Of course, the President of Iran is not as central a figure as a president from another nation might be. The true power under Iran’s constitution is vested in the Supreme Leader, not the elected president, and the Supreme Leader has not changed during this time period. He was and is the Ayatollah Khamenei, most recently author of a work advocating ethnic cleansing. What may be of greater significance than the revelation about Ahmadinejad, then, is the revelation that United States President Barack Obama appointed John F. Kerry to lead the negotiations over Iran from the American side while Kerry was still a sitting Senator and not a member of the administration. It was only later, after United States Secretary of State Hillary Clinton stepped down to pursue her presidential campaign, that John Kerry was appointed to the position of Secretary of State.
Why John Kerry for this role while the Senator had other legislative duties, and not a career Foreign Service diplomat, or perhaps a presidential appointee from the academic world with specialized experience and education where Iran was concerned? The President might have chosen anyone, but he selected his former colleague from the Senate. What is there in John Kerry’s background that made him an ideal choice from the President’s perspective?
The President has stated several times that his goal for Iran is that it should become a successful regional power. He repeated this statement most recently in July of this year.
Kerry’s history suggests that he has a world view highly sympathetic to goal of making Iran such a regional power. As a young man in 1966, Kerry gave a speech still cited by partisans of Iran in which he declared that “Western imperialism” was more threatening than Communism.

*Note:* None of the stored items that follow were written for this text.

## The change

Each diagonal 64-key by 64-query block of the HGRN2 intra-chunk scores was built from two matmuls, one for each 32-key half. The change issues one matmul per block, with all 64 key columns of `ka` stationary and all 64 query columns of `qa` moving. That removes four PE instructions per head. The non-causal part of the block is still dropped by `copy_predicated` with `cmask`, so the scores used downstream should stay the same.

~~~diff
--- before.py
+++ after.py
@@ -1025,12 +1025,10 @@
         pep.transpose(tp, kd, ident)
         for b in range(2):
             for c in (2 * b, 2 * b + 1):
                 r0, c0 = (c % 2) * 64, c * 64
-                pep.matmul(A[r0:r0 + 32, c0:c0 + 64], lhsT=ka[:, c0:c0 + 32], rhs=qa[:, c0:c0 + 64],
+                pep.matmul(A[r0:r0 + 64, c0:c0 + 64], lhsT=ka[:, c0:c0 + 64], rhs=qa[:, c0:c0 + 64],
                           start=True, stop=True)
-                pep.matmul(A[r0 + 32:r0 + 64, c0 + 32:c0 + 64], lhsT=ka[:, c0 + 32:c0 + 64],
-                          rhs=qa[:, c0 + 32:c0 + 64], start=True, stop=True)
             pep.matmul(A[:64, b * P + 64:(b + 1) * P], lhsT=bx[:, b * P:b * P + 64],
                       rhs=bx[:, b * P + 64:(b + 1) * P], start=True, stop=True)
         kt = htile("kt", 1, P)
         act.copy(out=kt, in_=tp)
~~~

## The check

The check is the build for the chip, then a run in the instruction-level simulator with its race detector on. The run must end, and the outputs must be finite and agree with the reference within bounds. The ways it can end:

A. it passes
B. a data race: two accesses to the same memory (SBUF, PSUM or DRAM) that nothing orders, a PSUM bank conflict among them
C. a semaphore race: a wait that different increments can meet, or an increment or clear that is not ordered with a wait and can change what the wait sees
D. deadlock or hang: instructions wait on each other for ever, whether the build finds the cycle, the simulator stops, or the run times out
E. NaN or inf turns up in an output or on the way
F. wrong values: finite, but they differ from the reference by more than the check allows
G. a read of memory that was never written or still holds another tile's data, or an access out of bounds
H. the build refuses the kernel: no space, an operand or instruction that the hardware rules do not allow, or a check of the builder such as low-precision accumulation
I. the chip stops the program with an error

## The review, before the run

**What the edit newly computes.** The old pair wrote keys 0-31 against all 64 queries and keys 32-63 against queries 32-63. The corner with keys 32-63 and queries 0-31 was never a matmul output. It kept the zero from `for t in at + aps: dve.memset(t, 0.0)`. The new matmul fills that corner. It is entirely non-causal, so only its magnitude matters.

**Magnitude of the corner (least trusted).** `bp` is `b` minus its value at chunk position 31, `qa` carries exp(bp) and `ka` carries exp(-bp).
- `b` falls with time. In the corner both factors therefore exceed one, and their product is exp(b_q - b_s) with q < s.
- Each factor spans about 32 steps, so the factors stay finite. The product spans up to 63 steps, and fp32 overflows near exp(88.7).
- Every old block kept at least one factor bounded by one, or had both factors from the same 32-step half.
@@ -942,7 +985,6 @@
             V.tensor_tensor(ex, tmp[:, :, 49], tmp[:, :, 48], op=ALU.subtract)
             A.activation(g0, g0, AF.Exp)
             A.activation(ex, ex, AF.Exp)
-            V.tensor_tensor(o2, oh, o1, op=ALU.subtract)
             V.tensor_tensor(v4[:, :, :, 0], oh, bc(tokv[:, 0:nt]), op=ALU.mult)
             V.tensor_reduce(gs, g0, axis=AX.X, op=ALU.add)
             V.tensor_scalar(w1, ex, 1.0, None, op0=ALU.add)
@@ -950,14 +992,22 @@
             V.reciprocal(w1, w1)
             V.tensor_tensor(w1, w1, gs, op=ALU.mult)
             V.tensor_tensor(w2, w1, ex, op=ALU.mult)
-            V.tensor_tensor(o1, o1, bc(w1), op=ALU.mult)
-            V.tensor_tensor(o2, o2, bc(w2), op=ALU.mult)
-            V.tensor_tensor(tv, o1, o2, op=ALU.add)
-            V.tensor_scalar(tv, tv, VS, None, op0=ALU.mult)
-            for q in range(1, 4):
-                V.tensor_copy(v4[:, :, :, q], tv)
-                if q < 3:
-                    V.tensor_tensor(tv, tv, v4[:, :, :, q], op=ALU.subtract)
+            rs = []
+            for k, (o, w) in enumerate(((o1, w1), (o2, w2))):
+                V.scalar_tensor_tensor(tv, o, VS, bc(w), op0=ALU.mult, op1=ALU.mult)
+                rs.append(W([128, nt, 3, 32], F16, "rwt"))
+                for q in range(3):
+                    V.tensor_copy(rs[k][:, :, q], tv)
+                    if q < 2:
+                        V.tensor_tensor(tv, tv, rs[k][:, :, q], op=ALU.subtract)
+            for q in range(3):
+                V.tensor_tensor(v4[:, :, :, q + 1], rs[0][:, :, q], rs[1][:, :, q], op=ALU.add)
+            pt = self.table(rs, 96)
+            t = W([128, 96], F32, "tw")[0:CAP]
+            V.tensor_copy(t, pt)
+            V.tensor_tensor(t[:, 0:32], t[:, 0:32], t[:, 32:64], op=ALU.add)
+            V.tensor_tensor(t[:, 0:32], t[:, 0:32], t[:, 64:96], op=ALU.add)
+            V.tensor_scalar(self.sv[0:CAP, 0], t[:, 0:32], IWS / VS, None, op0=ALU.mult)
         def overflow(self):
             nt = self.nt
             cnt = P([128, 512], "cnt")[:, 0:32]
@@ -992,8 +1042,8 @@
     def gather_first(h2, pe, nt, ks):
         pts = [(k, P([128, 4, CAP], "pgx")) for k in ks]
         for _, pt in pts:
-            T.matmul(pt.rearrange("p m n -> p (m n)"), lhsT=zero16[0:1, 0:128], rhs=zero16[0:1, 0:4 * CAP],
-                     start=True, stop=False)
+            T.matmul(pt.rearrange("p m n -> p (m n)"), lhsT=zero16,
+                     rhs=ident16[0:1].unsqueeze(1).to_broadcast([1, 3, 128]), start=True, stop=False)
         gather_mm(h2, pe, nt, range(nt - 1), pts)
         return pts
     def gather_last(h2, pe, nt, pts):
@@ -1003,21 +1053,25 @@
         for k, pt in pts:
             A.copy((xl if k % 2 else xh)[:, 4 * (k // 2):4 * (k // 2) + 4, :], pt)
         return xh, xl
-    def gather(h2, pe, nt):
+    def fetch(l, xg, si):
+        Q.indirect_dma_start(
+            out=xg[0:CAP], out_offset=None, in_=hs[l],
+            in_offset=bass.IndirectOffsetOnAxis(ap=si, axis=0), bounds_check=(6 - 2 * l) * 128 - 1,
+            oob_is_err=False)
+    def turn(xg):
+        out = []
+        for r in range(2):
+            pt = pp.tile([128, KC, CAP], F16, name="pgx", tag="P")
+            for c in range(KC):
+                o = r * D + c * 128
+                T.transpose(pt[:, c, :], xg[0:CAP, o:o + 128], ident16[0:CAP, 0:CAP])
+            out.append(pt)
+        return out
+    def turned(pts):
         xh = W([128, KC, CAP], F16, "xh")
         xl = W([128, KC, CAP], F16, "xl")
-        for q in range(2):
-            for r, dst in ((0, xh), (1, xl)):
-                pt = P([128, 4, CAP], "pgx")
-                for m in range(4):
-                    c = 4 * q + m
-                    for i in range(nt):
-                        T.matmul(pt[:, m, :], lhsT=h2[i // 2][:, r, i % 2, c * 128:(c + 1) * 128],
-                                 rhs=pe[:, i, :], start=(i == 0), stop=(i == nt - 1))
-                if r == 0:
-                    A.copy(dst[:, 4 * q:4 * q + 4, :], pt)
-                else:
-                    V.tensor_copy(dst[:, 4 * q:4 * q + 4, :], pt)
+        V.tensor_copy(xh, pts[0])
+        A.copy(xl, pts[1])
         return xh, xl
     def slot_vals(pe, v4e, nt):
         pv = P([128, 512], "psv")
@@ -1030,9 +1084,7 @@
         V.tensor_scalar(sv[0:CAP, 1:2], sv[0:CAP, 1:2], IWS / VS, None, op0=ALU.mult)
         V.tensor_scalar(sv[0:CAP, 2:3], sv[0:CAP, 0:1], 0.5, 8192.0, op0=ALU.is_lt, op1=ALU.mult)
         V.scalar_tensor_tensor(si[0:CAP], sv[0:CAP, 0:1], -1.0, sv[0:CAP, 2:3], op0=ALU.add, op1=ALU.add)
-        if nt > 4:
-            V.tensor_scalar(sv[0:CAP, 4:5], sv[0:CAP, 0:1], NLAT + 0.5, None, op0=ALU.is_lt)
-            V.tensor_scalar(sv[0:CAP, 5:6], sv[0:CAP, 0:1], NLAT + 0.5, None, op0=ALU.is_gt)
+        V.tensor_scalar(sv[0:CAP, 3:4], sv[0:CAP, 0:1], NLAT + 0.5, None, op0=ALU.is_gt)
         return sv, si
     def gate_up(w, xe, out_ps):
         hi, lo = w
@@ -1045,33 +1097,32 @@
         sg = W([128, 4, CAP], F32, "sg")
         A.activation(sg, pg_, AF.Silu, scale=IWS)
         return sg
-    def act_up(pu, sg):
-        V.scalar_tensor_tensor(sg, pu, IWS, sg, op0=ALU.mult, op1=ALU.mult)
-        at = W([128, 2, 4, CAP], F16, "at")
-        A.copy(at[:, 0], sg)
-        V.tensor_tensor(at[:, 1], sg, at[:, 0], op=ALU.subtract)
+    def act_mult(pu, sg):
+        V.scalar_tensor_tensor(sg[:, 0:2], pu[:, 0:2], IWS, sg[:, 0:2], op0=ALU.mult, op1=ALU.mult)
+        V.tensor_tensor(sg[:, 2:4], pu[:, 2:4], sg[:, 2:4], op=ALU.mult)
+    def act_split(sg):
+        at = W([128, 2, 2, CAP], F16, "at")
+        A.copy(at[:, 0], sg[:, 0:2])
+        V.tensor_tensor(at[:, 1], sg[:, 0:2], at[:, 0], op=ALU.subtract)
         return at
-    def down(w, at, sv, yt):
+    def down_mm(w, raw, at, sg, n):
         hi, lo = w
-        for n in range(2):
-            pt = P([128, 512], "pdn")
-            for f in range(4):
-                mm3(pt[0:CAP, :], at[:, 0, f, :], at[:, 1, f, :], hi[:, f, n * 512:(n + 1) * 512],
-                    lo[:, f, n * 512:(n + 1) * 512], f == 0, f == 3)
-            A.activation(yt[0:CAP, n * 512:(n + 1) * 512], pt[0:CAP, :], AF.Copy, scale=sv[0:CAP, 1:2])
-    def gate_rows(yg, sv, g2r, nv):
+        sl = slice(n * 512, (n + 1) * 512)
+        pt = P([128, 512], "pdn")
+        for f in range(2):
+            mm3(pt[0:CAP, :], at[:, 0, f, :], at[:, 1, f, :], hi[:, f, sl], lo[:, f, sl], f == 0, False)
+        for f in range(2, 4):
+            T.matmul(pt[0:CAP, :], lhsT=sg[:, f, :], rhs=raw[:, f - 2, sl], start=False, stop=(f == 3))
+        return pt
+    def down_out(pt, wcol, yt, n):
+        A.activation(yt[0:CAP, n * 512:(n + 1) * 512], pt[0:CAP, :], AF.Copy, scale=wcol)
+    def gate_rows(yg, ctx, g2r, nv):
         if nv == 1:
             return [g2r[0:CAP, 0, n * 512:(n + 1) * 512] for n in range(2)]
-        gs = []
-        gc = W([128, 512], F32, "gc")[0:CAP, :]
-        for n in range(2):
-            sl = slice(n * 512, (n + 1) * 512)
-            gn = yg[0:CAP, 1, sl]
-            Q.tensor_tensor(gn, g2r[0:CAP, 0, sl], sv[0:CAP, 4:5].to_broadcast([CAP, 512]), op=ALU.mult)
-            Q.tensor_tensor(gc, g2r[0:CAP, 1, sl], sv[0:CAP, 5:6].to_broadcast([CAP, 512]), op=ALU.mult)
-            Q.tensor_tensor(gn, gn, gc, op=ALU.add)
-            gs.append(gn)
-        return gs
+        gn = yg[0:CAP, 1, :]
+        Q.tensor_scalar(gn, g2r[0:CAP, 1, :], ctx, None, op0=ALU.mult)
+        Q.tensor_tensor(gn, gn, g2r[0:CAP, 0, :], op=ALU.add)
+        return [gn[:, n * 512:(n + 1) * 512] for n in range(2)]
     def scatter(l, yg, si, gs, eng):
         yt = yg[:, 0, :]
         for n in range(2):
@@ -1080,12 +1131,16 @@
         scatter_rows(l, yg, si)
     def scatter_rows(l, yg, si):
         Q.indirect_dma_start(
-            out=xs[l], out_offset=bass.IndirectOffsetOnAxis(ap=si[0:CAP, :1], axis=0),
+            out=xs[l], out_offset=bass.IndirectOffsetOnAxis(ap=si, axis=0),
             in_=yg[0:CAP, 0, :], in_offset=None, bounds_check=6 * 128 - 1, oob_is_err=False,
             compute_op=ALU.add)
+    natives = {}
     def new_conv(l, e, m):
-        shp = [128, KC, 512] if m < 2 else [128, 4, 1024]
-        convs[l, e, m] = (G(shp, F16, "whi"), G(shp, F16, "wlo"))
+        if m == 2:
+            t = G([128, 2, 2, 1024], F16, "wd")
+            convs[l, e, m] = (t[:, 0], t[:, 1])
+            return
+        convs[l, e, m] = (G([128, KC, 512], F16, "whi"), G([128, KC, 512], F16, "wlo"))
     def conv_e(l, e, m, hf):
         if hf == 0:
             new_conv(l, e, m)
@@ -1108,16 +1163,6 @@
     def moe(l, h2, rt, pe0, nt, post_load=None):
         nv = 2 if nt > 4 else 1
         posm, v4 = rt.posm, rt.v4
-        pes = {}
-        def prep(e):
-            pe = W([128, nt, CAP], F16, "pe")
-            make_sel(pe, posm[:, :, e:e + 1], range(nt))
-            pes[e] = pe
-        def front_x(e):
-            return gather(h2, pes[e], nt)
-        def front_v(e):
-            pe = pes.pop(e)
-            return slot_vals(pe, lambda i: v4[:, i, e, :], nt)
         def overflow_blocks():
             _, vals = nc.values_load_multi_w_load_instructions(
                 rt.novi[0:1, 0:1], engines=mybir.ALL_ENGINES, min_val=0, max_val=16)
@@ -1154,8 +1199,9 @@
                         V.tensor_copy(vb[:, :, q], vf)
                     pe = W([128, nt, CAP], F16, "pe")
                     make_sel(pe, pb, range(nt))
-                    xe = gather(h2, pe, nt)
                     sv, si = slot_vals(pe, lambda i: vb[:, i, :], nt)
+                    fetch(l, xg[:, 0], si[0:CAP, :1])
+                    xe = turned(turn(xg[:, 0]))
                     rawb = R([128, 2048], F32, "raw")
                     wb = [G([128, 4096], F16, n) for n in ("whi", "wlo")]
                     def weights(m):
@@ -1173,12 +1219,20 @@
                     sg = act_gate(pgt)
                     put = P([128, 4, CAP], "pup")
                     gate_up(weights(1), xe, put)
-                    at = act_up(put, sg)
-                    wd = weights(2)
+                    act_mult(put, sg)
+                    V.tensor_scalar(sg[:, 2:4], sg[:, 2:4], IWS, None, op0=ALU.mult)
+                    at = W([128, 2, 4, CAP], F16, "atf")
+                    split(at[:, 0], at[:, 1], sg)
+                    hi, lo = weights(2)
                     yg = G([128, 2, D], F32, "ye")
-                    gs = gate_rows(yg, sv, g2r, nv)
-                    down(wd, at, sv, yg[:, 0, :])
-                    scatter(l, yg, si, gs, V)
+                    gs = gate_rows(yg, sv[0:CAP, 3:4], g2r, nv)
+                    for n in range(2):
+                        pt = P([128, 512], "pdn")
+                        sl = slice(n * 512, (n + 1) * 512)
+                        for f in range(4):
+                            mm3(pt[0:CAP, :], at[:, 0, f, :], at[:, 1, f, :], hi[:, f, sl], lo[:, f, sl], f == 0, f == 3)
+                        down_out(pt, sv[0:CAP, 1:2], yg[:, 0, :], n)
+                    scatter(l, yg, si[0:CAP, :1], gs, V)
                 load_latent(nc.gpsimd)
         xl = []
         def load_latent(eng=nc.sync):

This view is echoed several times in Kerry’s personal history. Kerry made his name by informally and independently negotiating with regimes hostile to the United States. In May of 1970, while a serving reserve Naval officer and without the permission of his chain of command, John Kerry met secretly with representatives of the North Vietnamese government. On returning from these meetings in Paris, Kerry joined an organization called Vietnam Veterans Against the War, an organization so radical that it debated (though it tabled) a motion to assassinate American officials as part of its opposition to the war. He was “immediately” appointed to the leadership committee of that organization, and began organizing anti-war activities designed to project an image of the American military as carrying out war crimes in Vietnam. He returned to Paris to meet with the Communist leadership a second time in 1971.
Once he had been elected to the Senate, John Kerry’s work is credited with having exposed the Iran-Contra affair. One might expect that Iran’s terrible human rights record would have been a very useful thing for his hearings to have focused on as a bludgeon against an administration that, then as now, was arranging to sell weapons to the mullahs. However, the “Iran” side of Iran-Contra was a late development, and the Kerry report was too early to have explored it in depth. Kerry’s interest was in Nicaragua, where he was able to leverage reports that the Contras were involved in drug dealing to obtain support from Republican Senator Jesse Helms for the investigation.

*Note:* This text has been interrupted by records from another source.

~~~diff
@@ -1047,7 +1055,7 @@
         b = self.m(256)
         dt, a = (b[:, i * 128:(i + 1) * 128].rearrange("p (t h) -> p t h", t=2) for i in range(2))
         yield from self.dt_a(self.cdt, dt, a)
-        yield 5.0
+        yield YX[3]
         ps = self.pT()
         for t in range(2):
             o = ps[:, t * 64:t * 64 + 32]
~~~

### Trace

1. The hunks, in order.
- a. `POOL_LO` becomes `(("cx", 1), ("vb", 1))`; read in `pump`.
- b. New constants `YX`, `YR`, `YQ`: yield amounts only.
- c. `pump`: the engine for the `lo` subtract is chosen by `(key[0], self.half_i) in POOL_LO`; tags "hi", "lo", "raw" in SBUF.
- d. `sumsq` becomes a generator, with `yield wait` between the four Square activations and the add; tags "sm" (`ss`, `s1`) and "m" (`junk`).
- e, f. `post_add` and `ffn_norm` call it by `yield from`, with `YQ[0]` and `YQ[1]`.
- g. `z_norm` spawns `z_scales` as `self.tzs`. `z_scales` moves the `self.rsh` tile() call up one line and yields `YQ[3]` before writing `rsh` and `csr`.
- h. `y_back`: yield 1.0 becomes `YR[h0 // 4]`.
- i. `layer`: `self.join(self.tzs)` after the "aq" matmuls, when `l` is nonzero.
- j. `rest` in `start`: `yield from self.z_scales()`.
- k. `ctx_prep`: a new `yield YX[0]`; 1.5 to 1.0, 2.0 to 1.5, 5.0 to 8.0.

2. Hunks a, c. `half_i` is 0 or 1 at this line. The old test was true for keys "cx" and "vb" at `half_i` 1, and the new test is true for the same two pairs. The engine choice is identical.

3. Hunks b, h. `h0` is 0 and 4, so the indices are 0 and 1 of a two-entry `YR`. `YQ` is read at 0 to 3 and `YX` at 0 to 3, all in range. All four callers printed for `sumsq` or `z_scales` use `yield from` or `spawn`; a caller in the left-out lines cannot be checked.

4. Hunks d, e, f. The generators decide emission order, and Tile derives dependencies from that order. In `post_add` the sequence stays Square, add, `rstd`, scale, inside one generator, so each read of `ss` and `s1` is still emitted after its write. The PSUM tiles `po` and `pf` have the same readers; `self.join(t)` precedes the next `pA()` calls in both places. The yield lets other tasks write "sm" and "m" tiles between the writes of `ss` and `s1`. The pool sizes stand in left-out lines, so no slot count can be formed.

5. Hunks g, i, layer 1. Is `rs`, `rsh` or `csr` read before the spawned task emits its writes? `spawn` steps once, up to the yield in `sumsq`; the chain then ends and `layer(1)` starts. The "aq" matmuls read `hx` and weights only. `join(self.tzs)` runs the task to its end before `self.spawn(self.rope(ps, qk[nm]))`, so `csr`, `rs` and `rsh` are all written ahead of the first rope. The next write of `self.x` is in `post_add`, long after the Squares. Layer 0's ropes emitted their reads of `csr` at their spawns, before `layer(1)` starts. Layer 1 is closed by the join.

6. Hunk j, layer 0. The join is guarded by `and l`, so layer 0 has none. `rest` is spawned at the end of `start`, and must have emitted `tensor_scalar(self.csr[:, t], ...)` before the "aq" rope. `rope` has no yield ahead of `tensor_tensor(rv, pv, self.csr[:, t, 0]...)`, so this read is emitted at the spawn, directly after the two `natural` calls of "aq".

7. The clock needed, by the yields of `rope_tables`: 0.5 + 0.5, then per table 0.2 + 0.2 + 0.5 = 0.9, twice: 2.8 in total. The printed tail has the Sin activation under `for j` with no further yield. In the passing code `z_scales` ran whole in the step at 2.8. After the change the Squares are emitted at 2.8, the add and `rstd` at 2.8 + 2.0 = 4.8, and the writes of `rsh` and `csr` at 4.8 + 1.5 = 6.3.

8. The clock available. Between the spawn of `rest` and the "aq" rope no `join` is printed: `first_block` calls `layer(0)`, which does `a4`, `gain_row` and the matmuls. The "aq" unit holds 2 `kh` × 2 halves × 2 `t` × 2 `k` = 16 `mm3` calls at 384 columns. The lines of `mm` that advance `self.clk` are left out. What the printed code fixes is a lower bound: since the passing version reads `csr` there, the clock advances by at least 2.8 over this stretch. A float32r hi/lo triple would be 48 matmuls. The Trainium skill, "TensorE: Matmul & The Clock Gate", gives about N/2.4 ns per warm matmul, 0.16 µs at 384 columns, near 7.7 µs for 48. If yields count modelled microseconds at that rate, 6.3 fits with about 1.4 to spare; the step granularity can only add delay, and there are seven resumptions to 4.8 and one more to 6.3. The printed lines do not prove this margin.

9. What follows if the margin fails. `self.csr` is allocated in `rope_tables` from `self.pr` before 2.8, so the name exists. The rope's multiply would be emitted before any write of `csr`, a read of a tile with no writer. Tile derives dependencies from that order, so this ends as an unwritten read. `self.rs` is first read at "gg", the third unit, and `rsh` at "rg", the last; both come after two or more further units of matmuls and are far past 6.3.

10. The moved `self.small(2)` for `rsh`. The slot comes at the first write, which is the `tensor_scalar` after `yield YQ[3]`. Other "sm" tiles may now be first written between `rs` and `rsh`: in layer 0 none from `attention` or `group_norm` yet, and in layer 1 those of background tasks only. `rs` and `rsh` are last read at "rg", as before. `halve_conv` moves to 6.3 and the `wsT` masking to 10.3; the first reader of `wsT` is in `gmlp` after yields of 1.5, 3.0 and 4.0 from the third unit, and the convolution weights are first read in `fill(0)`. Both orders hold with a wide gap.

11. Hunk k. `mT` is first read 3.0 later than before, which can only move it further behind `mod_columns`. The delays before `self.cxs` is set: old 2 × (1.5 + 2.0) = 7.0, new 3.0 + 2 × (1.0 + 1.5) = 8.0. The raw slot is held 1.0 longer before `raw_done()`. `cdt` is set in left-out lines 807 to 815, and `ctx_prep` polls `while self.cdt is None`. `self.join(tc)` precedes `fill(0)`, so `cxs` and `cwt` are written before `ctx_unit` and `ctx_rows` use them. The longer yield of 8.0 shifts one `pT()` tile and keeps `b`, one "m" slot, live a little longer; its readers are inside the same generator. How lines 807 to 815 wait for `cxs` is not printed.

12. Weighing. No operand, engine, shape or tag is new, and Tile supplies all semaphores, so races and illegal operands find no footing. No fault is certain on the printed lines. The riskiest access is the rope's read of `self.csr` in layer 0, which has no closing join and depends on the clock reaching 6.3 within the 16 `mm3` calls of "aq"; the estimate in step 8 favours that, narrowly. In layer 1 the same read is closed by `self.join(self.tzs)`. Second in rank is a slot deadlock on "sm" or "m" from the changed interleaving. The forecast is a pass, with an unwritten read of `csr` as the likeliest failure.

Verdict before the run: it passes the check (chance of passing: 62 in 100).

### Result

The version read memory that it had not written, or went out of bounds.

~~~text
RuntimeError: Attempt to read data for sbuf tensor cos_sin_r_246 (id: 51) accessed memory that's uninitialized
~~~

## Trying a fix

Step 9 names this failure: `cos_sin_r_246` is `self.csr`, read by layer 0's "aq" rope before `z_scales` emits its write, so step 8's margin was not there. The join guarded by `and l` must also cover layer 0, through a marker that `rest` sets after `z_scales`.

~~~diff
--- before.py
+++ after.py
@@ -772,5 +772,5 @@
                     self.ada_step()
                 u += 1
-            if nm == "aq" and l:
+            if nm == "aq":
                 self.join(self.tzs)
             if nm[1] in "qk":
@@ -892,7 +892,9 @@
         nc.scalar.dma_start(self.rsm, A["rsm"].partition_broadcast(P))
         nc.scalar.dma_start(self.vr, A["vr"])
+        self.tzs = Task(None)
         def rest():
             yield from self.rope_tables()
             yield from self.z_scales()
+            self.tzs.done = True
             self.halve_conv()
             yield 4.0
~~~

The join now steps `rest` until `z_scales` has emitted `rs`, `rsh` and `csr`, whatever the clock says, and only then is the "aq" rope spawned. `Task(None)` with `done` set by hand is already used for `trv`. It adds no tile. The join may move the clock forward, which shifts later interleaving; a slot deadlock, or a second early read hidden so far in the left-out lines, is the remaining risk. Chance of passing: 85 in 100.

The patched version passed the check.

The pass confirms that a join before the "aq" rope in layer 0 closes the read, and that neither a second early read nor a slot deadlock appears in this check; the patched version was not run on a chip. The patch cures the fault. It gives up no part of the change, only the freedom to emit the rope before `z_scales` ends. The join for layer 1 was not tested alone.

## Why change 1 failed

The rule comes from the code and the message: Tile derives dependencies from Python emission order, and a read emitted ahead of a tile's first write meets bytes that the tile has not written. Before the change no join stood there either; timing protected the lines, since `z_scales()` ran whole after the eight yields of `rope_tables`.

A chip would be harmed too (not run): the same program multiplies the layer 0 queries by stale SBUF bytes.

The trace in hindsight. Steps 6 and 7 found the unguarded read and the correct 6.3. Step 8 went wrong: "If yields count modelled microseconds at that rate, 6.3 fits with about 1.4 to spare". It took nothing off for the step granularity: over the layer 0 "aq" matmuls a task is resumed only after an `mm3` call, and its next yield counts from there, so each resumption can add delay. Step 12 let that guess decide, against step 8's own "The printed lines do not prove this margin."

In 1985, Henry Kissinger accused John Kerry of interfering with diplomatic channels by engaging in direct negotiations with the Communist Sandinistas. Kissinger said “we can’t be negotiating with our own Congressmen and the Nicaraguans simultaneously” over the removal of foreign – that is, Soviet-bloc – military and intelligence advisers to the Sandinistas.
It seems the reason that Kerry was the ideal choice for the Iran negotiations from the President’s perspective is that they share a basic world view. The President’s ideal outcome for the negotiations is a strong Iran, an Iran capable of asserting itself as a regional power, and an Iran therefore made immune from Western imperialism. Viewed in that light, the Iran deal must look like a historic success.